Writer’s Toolbox

Ask The Writer

Your most pressing and perplexing questions about writing answered here by Gotham teacher Brandi Reissenweber.

What is a collection of linked stories? Is this a relatively new genre?

The collection of linked stories goes by many names, including the short story cycle, short story sequence, composite novel, and novel-in-stories. These collections include stories that are complete in that they can each story can stand alone, but when put together they interrelate and create a larger whole. Contemporary examples of this form include Jennifer Egan’s A Visit from the Goon Squad, Elizabeth Strout’s Olive Kitteridge, and Louise Erdrich’s Love Medicine.

Collections can be linked in a variety of ways. Sherwood Anderson’s Winesburg, Ohio is linked by place—the town of Winesburg, Ohio—and includes some reoccurring themes and characters. One reoccurring character, George Willard, is a strong unifying element. It is his character development that creates an arc that spans the whole collection.

Jennifer Egan’s A Visit from the Goon Squad focuses on two significant characters—Bennie and Sasha—with music and the music industry as additional unifying themes. Though these characters are most significant, some stories focus directly on them, while several others include them in only very peripheral ways.

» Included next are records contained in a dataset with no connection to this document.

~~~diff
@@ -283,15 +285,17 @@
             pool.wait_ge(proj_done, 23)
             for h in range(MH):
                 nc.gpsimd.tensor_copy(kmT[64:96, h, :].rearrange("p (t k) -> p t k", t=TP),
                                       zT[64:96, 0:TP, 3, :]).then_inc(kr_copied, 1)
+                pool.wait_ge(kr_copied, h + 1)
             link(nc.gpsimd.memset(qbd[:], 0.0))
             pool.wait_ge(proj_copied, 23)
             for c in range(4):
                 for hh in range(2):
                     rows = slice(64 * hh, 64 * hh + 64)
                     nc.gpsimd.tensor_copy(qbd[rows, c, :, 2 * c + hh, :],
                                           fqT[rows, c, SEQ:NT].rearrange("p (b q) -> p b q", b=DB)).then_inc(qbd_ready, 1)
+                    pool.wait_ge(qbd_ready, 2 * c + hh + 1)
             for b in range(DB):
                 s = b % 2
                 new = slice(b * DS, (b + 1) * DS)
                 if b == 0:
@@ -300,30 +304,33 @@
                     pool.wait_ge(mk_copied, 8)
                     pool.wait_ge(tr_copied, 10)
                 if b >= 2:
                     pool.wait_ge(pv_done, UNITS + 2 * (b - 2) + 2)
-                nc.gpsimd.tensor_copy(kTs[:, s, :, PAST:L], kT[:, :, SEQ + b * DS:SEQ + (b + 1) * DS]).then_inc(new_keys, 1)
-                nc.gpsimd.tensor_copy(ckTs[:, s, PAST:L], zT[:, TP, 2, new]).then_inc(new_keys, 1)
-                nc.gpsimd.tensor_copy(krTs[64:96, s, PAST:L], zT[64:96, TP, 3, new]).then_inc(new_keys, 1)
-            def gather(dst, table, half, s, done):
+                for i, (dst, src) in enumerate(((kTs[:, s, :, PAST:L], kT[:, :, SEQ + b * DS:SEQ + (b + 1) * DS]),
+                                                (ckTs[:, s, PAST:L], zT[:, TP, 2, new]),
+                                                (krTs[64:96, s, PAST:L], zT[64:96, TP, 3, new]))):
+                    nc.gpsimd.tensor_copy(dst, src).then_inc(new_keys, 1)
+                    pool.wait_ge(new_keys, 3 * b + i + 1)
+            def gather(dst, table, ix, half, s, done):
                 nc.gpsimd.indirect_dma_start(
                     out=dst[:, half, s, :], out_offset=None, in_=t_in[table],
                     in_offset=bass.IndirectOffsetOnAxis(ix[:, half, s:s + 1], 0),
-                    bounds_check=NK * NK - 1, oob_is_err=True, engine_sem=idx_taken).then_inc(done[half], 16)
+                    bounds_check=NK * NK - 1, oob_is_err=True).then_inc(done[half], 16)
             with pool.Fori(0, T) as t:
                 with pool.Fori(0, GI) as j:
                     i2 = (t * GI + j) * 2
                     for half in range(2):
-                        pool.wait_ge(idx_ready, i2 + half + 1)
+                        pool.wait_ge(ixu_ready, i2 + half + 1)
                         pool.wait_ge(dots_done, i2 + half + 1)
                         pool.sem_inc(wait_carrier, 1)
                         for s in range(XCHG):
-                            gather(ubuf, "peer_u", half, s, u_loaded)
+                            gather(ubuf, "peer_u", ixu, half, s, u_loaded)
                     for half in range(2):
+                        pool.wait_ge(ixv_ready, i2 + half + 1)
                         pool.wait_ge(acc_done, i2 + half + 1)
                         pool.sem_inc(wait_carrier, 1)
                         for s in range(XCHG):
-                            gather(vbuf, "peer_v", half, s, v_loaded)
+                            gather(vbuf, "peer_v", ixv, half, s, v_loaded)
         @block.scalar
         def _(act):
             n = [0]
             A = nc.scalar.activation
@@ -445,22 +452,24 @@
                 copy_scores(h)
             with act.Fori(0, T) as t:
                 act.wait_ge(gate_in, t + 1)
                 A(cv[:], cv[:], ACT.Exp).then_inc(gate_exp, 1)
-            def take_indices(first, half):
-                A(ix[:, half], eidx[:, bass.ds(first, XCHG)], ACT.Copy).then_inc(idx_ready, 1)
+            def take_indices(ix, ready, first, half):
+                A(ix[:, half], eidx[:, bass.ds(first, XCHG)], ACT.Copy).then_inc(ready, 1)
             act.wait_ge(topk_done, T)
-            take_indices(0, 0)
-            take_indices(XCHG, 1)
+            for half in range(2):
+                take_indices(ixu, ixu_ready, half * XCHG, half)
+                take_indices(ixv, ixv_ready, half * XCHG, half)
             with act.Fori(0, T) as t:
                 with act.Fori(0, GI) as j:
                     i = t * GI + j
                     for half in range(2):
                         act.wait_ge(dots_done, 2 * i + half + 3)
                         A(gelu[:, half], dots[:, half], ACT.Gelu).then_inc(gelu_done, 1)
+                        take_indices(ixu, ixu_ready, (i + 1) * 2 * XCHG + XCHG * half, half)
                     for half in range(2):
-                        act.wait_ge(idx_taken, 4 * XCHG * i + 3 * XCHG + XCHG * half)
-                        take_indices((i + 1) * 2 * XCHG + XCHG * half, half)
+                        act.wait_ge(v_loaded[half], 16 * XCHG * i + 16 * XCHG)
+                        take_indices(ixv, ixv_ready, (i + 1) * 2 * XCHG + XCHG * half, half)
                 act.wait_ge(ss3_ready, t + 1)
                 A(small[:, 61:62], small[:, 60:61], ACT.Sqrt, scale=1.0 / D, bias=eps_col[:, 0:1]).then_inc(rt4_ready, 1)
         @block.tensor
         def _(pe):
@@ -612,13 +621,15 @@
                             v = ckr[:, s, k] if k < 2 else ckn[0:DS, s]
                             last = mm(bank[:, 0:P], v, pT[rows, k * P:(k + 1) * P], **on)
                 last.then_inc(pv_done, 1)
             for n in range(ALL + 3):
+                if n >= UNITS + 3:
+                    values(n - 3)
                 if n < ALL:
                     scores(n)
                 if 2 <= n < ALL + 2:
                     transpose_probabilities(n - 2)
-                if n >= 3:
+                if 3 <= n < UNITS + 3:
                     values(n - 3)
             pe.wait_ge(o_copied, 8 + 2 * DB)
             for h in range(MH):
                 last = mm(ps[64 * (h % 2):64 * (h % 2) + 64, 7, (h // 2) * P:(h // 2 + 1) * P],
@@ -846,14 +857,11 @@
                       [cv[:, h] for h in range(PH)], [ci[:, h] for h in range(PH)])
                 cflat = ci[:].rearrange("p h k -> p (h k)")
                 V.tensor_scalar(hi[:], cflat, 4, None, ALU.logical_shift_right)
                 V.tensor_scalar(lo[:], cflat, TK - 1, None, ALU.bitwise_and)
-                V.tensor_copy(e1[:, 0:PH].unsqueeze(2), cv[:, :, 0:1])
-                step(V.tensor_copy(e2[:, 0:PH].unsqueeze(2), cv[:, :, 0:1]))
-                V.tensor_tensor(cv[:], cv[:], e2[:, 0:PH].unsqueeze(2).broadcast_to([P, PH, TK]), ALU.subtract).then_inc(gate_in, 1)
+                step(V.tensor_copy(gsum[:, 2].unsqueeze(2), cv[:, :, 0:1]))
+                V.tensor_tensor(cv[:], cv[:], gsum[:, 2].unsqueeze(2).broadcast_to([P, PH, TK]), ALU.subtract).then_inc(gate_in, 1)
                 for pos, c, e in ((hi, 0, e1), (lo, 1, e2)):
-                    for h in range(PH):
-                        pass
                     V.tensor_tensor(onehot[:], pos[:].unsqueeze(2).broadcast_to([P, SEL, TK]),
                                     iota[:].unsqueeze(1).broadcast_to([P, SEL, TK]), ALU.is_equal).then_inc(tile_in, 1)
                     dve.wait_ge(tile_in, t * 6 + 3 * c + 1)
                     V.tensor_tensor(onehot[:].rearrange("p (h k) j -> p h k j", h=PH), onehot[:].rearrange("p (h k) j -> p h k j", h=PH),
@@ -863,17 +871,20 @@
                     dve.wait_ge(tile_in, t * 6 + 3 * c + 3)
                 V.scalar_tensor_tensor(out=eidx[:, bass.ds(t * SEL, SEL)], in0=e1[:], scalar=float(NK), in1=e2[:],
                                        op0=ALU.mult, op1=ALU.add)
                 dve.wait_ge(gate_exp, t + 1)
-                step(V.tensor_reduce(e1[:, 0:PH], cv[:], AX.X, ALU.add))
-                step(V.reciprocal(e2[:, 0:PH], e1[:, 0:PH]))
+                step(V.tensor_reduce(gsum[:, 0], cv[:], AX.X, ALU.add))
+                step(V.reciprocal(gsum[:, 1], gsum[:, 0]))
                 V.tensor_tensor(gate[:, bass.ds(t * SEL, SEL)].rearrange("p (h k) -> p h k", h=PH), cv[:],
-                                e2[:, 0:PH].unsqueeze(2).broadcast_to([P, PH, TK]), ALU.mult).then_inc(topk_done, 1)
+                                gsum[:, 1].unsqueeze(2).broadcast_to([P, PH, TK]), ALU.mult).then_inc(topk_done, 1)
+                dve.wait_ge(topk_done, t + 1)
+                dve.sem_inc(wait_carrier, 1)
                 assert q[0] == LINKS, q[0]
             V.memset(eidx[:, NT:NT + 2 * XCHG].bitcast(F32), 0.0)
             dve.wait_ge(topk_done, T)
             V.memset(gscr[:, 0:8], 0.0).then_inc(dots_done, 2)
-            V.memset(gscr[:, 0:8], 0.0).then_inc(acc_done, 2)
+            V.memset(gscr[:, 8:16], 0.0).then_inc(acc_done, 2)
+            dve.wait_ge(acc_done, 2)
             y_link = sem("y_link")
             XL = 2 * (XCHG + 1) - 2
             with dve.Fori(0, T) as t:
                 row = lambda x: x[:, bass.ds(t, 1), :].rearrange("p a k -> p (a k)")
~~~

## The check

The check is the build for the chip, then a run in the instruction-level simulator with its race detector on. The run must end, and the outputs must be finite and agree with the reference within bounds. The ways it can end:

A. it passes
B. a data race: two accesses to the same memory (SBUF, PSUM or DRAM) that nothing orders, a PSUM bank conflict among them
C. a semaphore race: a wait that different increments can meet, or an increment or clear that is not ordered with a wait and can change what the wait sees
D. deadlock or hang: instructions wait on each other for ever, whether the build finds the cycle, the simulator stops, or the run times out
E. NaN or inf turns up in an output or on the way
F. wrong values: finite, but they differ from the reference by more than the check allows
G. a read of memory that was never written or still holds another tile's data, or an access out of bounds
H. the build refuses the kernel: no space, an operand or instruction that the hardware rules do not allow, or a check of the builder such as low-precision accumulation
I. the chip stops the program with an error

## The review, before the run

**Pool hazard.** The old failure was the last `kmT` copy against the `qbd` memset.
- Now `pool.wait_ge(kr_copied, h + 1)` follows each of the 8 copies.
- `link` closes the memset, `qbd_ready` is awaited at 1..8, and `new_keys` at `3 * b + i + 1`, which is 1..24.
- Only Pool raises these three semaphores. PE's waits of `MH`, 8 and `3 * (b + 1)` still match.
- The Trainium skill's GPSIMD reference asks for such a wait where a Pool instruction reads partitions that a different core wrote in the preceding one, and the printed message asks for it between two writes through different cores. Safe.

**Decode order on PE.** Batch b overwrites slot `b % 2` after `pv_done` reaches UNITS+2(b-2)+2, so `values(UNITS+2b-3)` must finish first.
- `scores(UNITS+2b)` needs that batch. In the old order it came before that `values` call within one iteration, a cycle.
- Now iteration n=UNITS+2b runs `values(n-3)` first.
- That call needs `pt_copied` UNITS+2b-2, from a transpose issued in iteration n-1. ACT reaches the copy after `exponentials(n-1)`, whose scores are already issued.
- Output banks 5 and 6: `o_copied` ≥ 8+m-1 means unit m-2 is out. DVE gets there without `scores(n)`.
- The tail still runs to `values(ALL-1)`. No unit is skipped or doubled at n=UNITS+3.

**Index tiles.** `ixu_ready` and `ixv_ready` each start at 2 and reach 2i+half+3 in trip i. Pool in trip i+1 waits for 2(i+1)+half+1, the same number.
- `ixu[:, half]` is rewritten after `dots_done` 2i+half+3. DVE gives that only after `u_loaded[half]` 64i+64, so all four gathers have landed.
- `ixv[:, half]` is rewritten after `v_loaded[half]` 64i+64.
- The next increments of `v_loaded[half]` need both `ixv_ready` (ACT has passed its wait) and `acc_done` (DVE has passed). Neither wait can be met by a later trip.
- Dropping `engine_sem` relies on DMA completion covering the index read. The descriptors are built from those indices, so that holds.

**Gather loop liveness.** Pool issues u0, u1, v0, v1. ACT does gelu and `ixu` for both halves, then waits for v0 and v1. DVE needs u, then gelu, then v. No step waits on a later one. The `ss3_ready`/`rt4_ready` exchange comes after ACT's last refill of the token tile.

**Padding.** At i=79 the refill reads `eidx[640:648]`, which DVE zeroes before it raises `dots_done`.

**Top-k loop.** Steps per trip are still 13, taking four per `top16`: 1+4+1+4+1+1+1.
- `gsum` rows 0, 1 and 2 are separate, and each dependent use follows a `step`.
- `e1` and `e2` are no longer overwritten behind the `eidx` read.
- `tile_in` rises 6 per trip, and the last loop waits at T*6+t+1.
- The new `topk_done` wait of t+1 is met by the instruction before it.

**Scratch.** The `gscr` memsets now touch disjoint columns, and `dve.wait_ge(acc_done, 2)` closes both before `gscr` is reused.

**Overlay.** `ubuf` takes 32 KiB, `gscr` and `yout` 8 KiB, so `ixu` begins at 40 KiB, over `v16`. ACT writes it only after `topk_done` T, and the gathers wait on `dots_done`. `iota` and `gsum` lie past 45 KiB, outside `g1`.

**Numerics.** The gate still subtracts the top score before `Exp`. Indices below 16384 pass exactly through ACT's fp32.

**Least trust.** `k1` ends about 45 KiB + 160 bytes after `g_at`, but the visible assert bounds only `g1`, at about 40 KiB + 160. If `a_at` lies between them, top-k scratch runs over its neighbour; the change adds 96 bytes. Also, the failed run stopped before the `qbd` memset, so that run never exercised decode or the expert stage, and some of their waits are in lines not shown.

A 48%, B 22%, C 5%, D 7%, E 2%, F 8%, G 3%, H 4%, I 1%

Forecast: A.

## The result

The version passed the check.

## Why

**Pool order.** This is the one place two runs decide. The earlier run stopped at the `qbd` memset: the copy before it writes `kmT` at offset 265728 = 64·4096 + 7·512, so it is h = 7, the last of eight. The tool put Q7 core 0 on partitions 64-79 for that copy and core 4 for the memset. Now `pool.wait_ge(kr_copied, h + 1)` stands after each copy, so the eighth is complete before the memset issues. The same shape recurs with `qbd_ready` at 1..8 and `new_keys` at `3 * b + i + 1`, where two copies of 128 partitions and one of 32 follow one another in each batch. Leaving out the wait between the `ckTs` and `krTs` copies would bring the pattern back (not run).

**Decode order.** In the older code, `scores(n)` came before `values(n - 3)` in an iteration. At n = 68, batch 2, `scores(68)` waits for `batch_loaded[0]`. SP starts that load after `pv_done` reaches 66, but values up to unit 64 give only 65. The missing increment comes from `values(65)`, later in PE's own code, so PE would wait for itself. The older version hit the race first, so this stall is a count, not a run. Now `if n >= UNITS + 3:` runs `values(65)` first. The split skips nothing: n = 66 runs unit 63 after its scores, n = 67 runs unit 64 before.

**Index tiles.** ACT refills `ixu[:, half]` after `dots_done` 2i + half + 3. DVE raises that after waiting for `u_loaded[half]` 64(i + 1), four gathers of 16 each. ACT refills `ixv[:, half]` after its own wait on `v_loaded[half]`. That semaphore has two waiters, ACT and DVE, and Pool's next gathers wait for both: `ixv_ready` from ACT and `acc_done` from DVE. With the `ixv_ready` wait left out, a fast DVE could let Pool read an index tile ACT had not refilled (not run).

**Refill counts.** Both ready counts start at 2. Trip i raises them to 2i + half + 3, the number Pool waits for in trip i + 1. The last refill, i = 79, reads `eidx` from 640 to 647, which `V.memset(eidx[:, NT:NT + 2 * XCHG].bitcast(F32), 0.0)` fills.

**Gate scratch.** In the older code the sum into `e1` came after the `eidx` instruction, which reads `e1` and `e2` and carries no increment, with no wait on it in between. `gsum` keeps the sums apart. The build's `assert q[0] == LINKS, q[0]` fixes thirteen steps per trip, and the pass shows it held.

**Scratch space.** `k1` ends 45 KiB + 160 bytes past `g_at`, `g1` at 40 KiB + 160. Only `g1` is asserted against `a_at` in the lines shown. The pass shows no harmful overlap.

Collections of linked stories don’t necessarily always announce themselves in their titles or on their covers. In fact, sometimes they are clearly labeled as novels or the more vague term “a fiction.” Others are deliberate about the form. Joan Silber’s Ideas of Heaven is “a ring of stories.” Regardless of label, readers can usually identify linked stories. They unfold differently than a traditional novel. As Junot Diaz writes:

It’s a neither-nor form I happen to like . . . when linked story collections work well they give the reader both the glorious ephemerality of the short story—its ability to capture what André Bazin called in a different context “contingency,” the singular one-time event—and also some of the cooler aspects of the novel: its relational longue durée and its what-comes-next propulsion.

This form is not a new phenomenon. It has its origins in works such as Giovanni Boccaccio’s The Decameron, which was written in the 14th century, and Apuleius’ The Golden Ass from the second century. Plenty of writers haven taken up the form since and, as you might imagine, it has developed over time. This impulse goes so far back; clearly, the appeal is powerful.